6. International Transfers
Where a processor or service provider stores or accesses data outside the United Kingdom, we take steps to ensure appropriate safeguards are in place. This may include the use of approved contractual protections or ensuring the destination provides an adequate level of protection for personal data.
7. Data Retention
We keep personal data only for as long as necessary for the purpose for which it was collected, including for legal, accounting, or reporting requirements. Retention periods vary depending on the type of information and the reason we hold it.
- Customer and service records are usually kept for the period needed to complete the service and for a reasonable time afterwards for support, dispute handling, and business records.
- Financial and invoice records are kept for the period required by tax and accounting law.
- Communication records are kept for as long as needed to manage enquiries, complaints, or evidence of service.
- Security or technical records are kept for a limited period unless needed for investigation or legal reasons.

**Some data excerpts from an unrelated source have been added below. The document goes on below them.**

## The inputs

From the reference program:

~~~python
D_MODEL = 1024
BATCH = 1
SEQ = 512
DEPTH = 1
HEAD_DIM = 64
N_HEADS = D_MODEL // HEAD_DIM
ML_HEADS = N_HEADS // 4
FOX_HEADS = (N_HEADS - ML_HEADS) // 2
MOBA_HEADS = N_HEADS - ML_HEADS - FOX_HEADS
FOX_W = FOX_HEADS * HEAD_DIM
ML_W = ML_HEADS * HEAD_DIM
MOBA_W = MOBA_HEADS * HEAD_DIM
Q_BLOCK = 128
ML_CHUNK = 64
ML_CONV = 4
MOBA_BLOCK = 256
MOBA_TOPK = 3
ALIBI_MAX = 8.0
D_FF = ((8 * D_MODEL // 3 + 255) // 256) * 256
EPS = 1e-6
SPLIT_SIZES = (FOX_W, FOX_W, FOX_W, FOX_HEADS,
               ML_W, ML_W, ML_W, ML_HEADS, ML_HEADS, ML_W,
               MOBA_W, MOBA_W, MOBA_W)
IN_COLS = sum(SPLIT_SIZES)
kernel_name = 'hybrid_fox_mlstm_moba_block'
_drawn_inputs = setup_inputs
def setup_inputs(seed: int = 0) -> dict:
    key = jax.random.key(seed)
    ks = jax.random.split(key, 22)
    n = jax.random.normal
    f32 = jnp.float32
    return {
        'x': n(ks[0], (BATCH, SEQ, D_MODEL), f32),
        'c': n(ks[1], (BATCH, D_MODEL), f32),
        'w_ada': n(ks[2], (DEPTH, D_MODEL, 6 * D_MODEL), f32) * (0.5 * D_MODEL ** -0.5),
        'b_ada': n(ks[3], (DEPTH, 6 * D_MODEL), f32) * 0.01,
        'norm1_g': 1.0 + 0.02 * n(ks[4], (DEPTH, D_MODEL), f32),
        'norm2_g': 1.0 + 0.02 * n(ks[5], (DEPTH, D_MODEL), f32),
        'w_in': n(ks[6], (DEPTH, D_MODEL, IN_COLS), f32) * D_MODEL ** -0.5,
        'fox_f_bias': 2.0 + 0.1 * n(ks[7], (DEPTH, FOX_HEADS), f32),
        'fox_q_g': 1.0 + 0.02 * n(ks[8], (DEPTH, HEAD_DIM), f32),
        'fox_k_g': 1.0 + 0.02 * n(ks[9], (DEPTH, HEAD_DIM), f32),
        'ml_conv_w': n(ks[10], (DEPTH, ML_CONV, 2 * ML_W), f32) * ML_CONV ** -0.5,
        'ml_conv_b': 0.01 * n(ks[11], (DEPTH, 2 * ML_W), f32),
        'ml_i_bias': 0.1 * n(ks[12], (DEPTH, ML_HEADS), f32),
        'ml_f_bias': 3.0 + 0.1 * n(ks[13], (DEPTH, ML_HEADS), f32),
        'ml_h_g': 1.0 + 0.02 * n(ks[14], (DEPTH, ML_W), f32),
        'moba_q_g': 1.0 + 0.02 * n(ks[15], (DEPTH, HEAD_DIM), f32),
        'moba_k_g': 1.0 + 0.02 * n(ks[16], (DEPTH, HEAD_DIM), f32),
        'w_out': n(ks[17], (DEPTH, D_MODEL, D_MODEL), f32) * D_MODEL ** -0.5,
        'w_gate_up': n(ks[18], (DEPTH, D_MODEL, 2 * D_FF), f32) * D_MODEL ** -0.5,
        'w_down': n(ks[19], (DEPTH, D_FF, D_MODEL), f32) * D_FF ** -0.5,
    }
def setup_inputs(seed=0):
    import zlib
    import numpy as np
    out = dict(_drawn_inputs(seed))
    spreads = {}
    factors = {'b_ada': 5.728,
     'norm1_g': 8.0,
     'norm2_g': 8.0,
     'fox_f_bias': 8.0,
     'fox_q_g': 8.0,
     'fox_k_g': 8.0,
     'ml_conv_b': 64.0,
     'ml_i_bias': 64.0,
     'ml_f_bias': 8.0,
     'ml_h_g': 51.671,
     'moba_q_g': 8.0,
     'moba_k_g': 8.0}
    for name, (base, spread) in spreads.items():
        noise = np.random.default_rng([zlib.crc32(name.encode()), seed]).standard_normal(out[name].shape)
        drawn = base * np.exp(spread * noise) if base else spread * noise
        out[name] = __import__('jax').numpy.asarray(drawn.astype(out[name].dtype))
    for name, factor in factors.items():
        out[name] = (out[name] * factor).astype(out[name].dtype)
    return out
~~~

When data is no longer needed, we will securely delete, destroy, or anonymise it.
8. Data Security
We use appropriate technical and organisational measures to help protect personal data from loss, misuse, unauthorised access, disclosure, or alteration. These measures are designed to be proportionate to the nature of the data and the risks involved.
Security measures may include access controls, secure storage, limited staff access, and careful selection of service providers. While no method of transmission or storage is completely secure, we work to reduce risk and respond promptly to any suspected incident.
9. Your Rights
As a data subject under GDPR, you have several rights in relation to your personal data. These rights may apply depending on the circumstances and any legal exceptions.
- Right of access – you can ask for a copy of the personal data we hold about you.
- Right to rectification – you can ask us to correct inaccurate or incomplete data.
- Right to erasure – in some cases, you can ask us to delete your data.
- Right to restrict processing – you can ask us to limit how we use your data in certain situations.
- Right to object – you can object to processing based on legitimate interests or direct marketing.
- Right to data portability – in some cases, you can ask for your data in a structured, commonly used format.
- Right to withdraw consent – where processing is based on consent, you can withdraw it at any time.
We will respond to requests in accordance with data protection law and within the required timeframes. We may ask for information to verify your identity before acting on a request.
10. Complaints and Further Rights
If you are concerned about how your data has been handled, we encourage you to raise the issue with us first so we can try to resolve it. You also have the right to lodge a complaint with the UK Information Commissioner’s Office if you believe your data protection rights have been breached.
11. Changes to This Privacy Policy
We may update this Privacy Policy from time to time to reflect changes in our services, legal obligations, or data protection practices. Any updates will take effect when published or communicated where appropriate. We recommend reviewing this policy periodically so you remain informed about how your data is handled.
12. Summary of Key Points
This Privacy Policy explains how West Drayton Carpet Cleaners collects and uses personal data in connection with carpet cleaning services across the area. We collect only necessary information, use it for clear and lawful purposes, share it only with trusted processors or where required by law, and keep it only for as long as needed. You have rights over your personal data, and we aim to handle all information lawfully, fairly, and transparently.